Lecture Notes: Quantifying Data Variation
Recap of Previous Lecture
- Discussed three matrices of quantifying data:
Quantifying Data Variation
Arithmetic Mean
- Formula: ( \bar{x} = \frac{\Sigma x_i}{n} ), where ( n ) is the number of observations.
- For a population, replace ( \bar{x} ) with ( \mu ) and ( n ) with ( N ).
- Transformation examples:
- ( y = ax ) leads to ( \bar{y} = a\bar{x} )
- ( y = c + x ) results in ( \bar{y} = c + \bar{x} )
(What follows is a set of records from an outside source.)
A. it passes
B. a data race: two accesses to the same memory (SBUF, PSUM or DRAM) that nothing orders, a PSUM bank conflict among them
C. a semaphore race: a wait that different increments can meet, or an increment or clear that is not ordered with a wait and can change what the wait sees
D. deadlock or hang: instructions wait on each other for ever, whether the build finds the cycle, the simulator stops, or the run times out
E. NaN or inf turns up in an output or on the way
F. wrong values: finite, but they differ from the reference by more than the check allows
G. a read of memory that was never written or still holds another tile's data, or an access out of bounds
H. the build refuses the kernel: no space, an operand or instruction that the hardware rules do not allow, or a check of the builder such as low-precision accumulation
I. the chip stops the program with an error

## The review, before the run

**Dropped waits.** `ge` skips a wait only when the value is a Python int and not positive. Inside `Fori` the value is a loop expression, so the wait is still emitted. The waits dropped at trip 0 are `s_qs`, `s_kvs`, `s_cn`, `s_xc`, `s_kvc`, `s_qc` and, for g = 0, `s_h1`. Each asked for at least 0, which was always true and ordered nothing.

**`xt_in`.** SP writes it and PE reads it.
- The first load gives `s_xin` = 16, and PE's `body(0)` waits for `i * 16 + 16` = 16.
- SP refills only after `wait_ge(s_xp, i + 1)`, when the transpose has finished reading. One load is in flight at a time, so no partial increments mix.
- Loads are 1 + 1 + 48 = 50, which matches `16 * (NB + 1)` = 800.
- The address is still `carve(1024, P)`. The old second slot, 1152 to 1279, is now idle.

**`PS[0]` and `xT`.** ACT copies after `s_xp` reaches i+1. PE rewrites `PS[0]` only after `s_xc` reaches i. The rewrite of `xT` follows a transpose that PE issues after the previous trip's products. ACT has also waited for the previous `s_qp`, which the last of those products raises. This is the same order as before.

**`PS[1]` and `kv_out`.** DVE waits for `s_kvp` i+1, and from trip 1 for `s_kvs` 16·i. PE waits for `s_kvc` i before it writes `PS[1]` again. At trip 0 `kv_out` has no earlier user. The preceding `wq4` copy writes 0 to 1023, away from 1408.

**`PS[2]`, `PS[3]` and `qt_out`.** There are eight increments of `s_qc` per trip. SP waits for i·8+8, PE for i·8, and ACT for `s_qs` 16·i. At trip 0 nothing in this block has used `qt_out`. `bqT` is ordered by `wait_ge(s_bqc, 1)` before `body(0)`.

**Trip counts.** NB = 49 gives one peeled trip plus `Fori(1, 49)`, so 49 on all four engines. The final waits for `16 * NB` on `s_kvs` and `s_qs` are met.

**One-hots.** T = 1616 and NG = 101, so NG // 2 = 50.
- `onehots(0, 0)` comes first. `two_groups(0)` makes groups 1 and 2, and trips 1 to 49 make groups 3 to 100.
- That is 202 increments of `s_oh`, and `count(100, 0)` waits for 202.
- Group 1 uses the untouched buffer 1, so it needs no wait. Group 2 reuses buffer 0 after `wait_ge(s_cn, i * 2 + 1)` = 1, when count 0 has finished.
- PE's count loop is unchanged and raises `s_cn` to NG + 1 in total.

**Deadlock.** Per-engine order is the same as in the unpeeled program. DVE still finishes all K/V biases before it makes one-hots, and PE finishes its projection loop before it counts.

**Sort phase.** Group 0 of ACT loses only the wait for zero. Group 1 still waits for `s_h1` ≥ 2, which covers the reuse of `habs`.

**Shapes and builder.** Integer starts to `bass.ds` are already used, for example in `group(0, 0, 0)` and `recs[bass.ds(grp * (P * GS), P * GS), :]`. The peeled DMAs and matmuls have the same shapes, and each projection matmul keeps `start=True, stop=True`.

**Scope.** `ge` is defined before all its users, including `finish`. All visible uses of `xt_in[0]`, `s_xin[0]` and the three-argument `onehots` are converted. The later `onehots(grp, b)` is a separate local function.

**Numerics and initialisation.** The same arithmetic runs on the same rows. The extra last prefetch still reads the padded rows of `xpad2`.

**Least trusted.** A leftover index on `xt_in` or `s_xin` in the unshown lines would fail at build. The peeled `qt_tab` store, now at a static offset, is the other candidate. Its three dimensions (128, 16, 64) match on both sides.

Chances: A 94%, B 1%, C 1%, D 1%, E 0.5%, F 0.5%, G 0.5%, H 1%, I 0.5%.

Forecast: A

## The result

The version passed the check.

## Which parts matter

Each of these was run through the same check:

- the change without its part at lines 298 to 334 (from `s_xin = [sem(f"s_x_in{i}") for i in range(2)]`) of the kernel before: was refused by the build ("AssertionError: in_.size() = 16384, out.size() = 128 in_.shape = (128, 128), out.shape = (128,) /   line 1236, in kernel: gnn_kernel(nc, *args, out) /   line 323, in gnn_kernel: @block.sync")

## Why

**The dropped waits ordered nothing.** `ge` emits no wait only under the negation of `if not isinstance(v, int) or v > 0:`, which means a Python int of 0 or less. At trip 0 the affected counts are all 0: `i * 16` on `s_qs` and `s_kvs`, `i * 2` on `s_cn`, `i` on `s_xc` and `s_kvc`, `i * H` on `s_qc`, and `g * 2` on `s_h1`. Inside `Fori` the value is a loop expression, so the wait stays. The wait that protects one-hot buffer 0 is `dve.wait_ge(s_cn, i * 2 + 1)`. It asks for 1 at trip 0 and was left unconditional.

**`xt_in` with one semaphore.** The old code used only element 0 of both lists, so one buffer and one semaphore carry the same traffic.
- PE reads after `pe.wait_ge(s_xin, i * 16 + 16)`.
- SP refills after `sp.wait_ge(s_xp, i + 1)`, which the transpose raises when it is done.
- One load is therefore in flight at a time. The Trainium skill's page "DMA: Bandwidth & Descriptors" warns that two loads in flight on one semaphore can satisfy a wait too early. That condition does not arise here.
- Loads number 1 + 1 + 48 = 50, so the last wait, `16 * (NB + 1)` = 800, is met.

- ( y = c + ax ) provides ( \bar{y} = c + a\bar{x} )
- Caveat: Sensitive to outliers (e.g., data 1, 1, 1, 2, 2, 20 yields ( \bar{x} = 4.5 )).
Geometric Mean
- Formula: ( \sqrt[n]{\Pi x_i} )
- Example values: 15, 10, 5, 8, 17, 100
- Arithmetic mean = 25.8
- Geometric mean = 14.7 (closer to main data set)
- Property: Geometric mean ( \leq ) Arithmetic mean
Median
- Middle value of an ordered data set.
- Formula for position: ( 0.5(n + 1) )
- If even number of values, average the two middle values.
Mode
- Most frequently occurring value in the data set.
- Useful for large datasets; less so for small datasets.
Comparing Mean, Median, and Mode
- Mode is used for large datasets.
- Mean is sensitive to outliers.
- Median is less sensitive to outliers.
Examples
- Example data set: 1, 2, 3, 2, 4, 2, 8, 3, 6, 3, 2, 5, 45, 36, 89
- Median = 4
- Mode = 2
- Mean > Median > Mode
- When data has two subpopulations, neither mean, median, nor mode make sense.
Variability Measures
Range
- Formula: Maximum - Minimum
- Sensitive to outliers, may not represent data distribution well.
Mean Absolute Deviation
- Formula: ( \frac{\Sigma |x_i - \bar{x}|}{n} )
Standard Deviation
- More commonly used measure of variability.
- Formula for population: ( \sigma = \sqrt{\frac{\Sigma (x_i - \mu)^2}{N}} )
- Formula for sample: ( s = \sqrt{\frac{\Sigma (x_i - \bar{x})^2}{n-1}} )
- Using ( n-1 ) gives a better estimate for small sample sizes.
- Variance: Square of standard deviation.
Transformation of Standard Deviation
- ( y = ax ) results in ( s_y = a \times s_x )
- ( y = c + x ) does not change ( s_x )
- For grouped data, use frequency to calculate mean and variance.
Conclusion
- Arithmetic mean, median, and mode have specific use cases.
- Standard deviation is vital for understanding data dispersion.
- Population vs. sample standard deviation calculation differs slightly.
- Transformations of data do not affect standard deviation unless scaled by a factor.
Thank you for your attention. We will continue in the next lecture.